In my last post, I outlined the view of mathematical Platonism taken by Roger Penrose and other mathematicians. Briefly, in the words of Joel Spencer, “Mathematics is there. It’s beautiful. It’s this jewel we uncover” (quoted in The Man Who Loved Only Numbers, p 27).

Uncovering hidden jewels (James Tissot).

However, some modern mathematicians feel that the time for such ideas is past. In the words of Brian Davies, “It is about time that we … ditched the last remnant of this ancient religion” (in his article “Let Platonism die,” European Mathematical Society Newsletter, June 2007).

One alternative commonly presented is Empiricism. Santa Claus and the Tooth Fairy do not exist, and neither do infinite decimals, or perfect circles, or the set of all natural numbers. Only the physical universe exists. In the words of astronomer Carl Sagan, “The Cosmos is all that is or ever was or ever will be” (the opening sentence of his book Cosmos). Our only truly certain knowledge is physics, and mathematics is in fact a branch of physics. When we say that 2 + 2 = 4, we are not talking about a relationship between Platonic number-objects. Instead, what we mean – and all that we mean – is the empirical truth that two atoms plus two atoms gives four atoms, and likewise for stars, rocks, or people. “Four” is not a noun, it’s an adjective.

The empiricist point of view seems to solve the mystery of the “unreasonable effectiveness of mathematics.” Mathematics is just part of physics, and it isn’t surprising that different branches of physics agree with each other. Empiricism also avoids the need to postulate a “soul” or some other mechanism for peering into an ethereal Platonic world.

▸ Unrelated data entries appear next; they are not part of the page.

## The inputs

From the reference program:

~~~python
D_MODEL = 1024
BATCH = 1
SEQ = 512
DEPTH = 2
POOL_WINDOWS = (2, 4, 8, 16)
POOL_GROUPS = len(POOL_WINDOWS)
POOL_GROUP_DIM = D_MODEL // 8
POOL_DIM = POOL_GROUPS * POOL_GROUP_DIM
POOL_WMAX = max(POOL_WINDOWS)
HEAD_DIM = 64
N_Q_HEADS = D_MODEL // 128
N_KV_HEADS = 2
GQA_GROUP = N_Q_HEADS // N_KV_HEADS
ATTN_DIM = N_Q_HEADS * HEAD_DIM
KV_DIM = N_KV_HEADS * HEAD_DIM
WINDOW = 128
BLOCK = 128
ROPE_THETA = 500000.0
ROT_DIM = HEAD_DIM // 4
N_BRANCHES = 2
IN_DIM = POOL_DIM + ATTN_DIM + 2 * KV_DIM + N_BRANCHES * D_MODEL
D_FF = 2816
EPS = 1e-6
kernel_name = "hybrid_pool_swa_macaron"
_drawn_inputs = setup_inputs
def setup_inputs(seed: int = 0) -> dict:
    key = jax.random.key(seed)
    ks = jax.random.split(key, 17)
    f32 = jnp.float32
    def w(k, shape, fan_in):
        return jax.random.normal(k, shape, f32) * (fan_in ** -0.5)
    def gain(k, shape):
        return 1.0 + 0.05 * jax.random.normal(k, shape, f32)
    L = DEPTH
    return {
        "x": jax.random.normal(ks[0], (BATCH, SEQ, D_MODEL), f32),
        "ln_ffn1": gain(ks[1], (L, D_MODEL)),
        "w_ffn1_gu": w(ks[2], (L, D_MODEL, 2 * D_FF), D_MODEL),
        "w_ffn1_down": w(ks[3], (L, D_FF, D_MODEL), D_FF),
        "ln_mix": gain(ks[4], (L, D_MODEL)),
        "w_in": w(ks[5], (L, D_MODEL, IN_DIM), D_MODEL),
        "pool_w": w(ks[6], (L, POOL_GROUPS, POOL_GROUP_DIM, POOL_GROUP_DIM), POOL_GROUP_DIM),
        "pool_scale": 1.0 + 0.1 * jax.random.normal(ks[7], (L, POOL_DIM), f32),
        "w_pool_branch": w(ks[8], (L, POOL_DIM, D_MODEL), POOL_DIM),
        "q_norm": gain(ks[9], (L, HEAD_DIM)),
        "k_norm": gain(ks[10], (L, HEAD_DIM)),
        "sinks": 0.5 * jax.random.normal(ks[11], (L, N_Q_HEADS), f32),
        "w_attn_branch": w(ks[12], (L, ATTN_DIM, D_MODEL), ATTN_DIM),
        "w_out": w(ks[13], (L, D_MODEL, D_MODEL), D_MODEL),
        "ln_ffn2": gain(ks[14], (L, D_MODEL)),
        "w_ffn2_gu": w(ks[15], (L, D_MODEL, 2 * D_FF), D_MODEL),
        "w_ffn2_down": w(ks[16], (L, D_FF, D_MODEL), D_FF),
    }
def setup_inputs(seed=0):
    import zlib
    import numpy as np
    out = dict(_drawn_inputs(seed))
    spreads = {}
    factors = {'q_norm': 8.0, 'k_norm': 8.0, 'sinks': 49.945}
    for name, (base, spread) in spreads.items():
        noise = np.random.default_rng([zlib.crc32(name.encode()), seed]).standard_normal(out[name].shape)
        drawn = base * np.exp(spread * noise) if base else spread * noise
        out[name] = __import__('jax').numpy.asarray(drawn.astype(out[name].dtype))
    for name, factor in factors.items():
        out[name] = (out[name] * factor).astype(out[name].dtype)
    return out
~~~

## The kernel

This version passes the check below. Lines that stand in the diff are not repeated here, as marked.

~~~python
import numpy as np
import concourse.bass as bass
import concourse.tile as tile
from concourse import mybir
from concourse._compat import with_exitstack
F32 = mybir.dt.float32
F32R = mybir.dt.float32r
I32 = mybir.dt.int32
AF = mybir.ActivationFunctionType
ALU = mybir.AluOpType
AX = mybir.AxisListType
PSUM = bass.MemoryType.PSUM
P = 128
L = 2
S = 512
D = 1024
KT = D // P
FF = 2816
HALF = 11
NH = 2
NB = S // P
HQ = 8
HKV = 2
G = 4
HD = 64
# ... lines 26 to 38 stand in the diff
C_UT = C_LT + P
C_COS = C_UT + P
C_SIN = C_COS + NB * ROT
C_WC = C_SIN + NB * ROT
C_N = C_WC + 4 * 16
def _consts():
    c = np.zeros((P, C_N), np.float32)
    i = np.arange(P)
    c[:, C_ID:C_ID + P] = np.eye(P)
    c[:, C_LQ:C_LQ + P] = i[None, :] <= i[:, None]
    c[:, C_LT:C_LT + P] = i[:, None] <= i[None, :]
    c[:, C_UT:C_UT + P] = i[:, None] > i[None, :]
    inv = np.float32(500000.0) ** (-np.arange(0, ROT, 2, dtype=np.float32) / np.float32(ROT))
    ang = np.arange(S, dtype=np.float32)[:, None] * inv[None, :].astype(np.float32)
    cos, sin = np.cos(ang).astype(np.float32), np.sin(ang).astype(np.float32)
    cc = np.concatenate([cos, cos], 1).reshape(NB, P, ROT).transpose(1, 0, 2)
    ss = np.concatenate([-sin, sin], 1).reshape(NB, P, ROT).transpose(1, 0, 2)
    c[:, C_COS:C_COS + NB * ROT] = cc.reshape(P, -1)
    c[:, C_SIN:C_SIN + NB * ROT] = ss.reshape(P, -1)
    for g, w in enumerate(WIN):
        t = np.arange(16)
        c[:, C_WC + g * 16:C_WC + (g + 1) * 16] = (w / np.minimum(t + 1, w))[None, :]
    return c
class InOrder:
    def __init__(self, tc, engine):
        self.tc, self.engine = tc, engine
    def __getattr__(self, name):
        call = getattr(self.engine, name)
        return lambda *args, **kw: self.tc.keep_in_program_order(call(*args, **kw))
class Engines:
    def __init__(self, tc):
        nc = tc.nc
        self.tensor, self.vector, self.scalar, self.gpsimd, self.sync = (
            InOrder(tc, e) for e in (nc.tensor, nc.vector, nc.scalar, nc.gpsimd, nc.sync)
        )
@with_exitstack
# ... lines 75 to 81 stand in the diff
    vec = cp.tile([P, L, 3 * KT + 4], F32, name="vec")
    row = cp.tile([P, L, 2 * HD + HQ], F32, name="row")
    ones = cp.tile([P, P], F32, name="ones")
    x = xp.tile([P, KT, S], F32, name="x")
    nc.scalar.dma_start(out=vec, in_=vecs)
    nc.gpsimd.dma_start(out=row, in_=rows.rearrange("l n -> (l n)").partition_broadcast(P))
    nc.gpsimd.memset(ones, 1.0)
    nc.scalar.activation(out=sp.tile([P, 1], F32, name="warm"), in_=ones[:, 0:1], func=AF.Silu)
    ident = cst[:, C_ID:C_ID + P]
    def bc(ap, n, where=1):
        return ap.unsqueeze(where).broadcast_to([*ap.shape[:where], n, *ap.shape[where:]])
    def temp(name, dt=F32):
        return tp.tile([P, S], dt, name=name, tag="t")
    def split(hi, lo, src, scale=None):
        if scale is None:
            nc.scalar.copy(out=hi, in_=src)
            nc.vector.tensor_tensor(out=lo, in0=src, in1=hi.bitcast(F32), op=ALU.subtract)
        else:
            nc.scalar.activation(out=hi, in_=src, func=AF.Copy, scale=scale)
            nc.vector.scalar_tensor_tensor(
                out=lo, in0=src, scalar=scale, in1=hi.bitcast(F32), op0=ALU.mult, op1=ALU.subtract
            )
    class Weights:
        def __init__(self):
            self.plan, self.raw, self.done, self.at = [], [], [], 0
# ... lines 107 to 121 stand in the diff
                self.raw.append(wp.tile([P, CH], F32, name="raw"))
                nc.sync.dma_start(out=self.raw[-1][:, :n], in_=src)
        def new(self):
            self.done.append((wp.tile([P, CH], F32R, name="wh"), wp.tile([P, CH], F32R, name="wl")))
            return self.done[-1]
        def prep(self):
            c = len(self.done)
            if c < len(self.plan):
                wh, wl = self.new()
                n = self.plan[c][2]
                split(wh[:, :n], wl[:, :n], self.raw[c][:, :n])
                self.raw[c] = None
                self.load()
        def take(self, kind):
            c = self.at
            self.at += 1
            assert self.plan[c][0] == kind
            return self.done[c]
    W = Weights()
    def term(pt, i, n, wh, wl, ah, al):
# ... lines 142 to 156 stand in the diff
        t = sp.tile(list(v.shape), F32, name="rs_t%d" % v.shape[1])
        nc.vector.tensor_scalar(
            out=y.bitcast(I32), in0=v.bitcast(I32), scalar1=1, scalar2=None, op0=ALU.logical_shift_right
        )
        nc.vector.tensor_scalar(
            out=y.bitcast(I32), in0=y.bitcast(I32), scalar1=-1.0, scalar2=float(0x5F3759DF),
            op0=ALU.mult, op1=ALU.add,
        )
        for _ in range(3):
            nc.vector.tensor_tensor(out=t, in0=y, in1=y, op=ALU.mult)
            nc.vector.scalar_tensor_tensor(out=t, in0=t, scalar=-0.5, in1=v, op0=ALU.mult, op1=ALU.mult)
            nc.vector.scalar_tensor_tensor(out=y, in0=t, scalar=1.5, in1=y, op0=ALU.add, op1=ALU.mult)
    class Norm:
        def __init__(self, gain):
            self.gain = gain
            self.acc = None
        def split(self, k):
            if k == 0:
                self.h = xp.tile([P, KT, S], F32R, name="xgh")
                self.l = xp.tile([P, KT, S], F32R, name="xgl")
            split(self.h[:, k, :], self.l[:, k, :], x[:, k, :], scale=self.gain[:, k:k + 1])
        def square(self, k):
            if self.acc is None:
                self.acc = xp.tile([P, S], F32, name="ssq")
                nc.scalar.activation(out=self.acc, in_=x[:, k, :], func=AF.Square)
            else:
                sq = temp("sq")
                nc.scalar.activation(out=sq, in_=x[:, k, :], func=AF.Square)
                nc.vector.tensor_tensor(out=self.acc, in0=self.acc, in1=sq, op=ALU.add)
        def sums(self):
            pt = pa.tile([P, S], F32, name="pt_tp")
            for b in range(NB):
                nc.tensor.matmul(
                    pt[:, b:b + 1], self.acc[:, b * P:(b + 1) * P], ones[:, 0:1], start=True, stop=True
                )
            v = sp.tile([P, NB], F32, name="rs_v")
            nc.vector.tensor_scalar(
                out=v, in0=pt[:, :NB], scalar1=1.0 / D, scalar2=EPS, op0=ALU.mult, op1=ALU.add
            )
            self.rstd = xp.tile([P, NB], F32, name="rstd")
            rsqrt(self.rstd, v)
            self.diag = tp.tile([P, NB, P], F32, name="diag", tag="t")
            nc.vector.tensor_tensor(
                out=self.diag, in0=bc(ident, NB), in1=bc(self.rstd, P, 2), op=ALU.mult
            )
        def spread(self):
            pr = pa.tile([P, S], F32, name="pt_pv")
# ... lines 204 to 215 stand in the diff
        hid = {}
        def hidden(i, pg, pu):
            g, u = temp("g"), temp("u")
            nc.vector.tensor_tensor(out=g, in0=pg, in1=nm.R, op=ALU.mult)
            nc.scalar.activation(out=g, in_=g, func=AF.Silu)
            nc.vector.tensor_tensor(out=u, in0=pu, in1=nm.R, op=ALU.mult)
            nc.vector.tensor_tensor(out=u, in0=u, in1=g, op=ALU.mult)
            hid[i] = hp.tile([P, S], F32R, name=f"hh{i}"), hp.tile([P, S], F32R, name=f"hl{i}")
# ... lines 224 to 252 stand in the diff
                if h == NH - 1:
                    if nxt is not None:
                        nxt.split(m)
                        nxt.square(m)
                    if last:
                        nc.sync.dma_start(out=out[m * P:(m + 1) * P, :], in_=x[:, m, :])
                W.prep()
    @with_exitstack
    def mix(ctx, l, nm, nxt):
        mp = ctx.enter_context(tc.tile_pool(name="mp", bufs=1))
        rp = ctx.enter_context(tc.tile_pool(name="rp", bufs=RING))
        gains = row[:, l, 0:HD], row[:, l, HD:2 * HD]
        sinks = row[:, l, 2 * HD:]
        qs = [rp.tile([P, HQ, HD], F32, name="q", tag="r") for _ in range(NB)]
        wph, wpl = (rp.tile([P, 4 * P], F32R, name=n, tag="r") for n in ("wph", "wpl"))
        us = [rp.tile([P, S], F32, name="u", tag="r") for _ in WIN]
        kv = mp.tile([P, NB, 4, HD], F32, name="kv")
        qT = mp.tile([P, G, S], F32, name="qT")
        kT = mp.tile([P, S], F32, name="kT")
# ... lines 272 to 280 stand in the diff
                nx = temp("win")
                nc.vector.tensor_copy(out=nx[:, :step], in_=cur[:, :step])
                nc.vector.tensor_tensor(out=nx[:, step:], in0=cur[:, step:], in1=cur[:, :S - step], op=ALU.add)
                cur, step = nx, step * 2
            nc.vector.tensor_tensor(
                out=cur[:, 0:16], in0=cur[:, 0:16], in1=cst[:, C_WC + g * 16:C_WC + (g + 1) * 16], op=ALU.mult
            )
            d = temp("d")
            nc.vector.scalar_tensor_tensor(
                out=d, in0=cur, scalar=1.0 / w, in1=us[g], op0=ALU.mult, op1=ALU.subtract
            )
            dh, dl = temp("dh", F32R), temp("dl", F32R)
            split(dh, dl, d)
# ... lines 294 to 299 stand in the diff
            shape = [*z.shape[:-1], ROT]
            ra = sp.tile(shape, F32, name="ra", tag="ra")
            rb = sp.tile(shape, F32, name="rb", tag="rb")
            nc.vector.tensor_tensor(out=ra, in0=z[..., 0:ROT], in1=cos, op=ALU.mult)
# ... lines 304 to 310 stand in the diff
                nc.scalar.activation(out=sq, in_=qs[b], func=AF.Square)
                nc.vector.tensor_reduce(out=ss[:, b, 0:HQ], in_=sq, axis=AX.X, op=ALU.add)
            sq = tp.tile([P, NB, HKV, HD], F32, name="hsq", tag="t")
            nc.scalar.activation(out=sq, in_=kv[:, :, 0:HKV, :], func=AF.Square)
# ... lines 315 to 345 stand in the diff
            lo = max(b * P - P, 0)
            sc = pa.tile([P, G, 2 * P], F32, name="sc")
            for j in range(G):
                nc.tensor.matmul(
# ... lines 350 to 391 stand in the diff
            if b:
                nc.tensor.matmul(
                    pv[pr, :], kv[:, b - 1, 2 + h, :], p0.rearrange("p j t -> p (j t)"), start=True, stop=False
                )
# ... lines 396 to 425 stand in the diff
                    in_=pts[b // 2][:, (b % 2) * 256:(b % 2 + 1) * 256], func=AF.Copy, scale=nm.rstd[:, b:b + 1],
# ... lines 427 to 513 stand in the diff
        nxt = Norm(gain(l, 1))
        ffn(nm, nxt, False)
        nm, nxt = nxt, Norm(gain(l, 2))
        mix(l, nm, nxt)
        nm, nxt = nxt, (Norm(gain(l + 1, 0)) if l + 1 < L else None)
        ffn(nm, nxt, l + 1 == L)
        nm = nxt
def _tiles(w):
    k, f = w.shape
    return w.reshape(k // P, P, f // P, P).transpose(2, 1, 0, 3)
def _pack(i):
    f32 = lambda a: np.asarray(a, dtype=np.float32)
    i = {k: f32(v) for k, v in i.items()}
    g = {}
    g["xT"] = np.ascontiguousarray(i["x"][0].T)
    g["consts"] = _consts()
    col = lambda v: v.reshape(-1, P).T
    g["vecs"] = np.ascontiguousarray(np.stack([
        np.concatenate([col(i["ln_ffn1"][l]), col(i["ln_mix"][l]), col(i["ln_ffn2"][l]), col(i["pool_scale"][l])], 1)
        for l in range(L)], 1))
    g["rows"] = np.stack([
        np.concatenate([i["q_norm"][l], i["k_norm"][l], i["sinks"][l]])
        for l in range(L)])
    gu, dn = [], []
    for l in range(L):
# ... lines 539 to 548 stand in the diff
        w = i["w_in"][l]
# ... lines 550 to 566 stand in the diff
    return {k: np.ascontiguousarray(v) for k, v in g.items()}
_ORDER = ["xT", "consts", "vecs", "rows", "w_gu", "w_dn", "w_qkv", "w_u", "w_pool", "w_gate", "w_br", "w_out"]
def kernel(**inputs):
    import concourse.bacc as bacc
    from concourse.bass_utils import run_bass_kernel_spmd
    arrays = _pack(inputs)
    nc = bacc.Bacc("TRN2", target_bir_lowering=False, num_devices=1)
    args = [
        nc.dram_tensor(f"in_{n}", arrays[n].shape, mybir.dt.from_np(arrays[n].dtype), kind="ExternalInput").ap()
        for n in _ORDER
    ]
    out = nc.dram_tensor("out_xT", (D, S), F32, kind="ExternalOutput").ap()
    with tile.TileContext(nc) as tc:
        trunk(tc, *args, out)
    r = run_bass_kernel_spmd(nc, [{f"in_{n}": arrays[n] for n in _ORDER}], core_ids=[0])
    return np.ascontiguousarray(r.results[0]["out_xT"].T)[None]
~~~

Conic sections in theory and practice.

There are two problems with the empiricist point of view, however. First, it isn’t true to the history of mathematics. Galileo used parabolas to describe the motion of falling objects, but the ancient Greeks had originally described parabolas in a quite different context, that of conic sections. Similarly, imaginary numbers were originally discussed without the slightest idea that centuries later they would become a fundamental part of quantum theory. There’s still a mystery there: why should mathematics from one context work so well in another?

The second problem is that scientific truths are contingent. We could, for example, live in a world where plants were purple. The fundamental forces of physics could be different from the way they are (although that could imply a lifeless universe). We can even imagine a universe containing no matter at all, only empty space. The laws of mathematics, however, could not have been different – they are necessary. It is impossible to imagine – at least, to imagine consistently – a universe in which 2 + 2 = 5. Even God cannot make 2 + 2 = 5. This indicates that there must be more to mathematical truth than just physics. Statements about mathematics, such as “2 + 2 = 4” are in a different category to statements about the universe, such as “light travels at 299,792,458 metres per second.” But if that is the case, then mathematical truth must in some sense lie outside the universe – which brings us back to Platonism.